Visualizing A* Search in action (I got really into Search Algorithms in the summer)
Place your obstacles (3rd image), and press space to visualize the A* algorithm in action (4th image)
Pathfinding algorithms seek to find the shortest path between points A and B. This program visualizes the A-Star pathfinding algorithm in action, into a 2D grid, where movements from one node to another (up, down, left or right) have a cost of 1.
A-Star Search is arguably the best pathfinding algorithm; it uses heuristics to guarantee the shortest path much faster than Dijkstra's Algorithm.
At each iteration of its main loop, A* figures out which of its paths to extend. It does so based on the cost of a path and the estimated cost required to extend this path all the way to the goal.
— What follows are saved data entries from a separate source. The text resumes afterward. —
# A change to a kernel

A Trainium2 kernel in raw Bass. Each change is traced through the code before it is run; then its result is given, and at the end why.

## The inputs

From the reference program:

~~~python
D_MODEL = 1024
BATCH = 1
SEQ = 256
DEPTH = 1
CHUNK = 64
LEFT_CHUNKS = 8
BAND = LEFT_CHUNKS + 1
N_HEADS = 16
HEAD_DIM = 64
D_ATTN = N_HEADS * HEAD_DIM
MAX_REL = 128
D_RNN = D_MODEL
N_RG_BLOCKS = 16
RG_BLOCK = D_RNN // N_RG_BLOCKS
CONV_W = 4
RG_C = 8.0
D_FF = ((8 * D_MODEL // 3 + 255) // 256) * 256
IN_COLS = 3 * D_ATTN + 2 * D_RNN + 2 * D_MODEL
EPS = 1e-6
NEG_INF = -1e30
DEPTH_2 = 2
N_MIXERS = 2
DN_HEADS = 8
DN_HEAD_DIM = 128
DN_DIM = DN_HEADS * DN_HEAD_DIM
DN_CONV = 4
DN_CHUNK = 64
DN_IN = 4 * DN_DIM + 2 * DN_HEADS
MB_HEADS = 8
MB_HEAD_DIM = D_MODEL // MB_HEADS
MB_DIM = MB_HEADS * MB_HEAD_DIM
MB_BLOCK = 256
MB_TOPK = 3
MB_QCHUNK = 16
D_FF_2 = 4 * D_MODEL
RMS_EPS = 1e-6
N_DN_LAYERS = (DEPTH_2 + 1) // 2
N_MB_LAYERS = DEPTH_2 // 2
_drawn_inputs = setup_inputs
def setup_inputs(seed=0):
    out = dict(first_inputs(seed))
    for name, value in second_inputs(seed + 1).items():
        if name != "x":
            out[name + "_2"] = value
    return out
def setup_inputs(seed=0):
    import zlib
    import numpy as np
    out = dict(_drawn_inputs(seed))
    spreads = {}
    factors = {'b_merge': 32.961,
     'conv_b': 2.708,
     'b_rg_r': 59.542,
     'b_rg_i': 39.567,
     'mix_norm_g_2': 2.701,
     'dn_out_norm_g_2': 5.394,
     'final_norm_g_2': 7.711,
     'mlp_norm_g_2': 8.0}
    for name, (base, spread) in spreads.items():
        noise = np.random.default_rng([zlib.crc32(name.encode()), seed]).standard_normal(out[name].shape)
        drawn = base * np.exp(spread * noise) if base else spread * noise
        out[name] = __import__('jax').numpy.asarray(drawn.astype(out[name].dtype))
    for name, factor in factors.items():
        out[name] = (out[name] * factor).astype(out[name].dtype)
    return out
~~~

Specifically, A-Star selects the path that minimizes f(n)=g(n)+h(n)
... where n is the next node on the path, g(n) is the cost of the path from the start node to n, and h(n) is a heuristic function that estimates the cost of the direct path from n to the goal.
In the worst case, the A-star algorithm travels all the edges to reach Point B from Point A. So the worse case time complexity is O(VlogV) — where V is the number of vertices in the graph — since it implements a Priority Queue to figure out which node to progress next.
Further, in the worse case, we can have all the edges inside the open list Priority Queue, so the required extra space in the worst case is O(V), where V is the total number of vertices.
The space complexity of A* is roughly the same as that of all other graph search algorithms, as it keeps all generated nodes in memory. In practice, this turns out to be the biggest drawback of A* search, leading to the development of memory-bounded heuristic searches, such as Iterative deepening A*, memory bounded A*, and SMA*.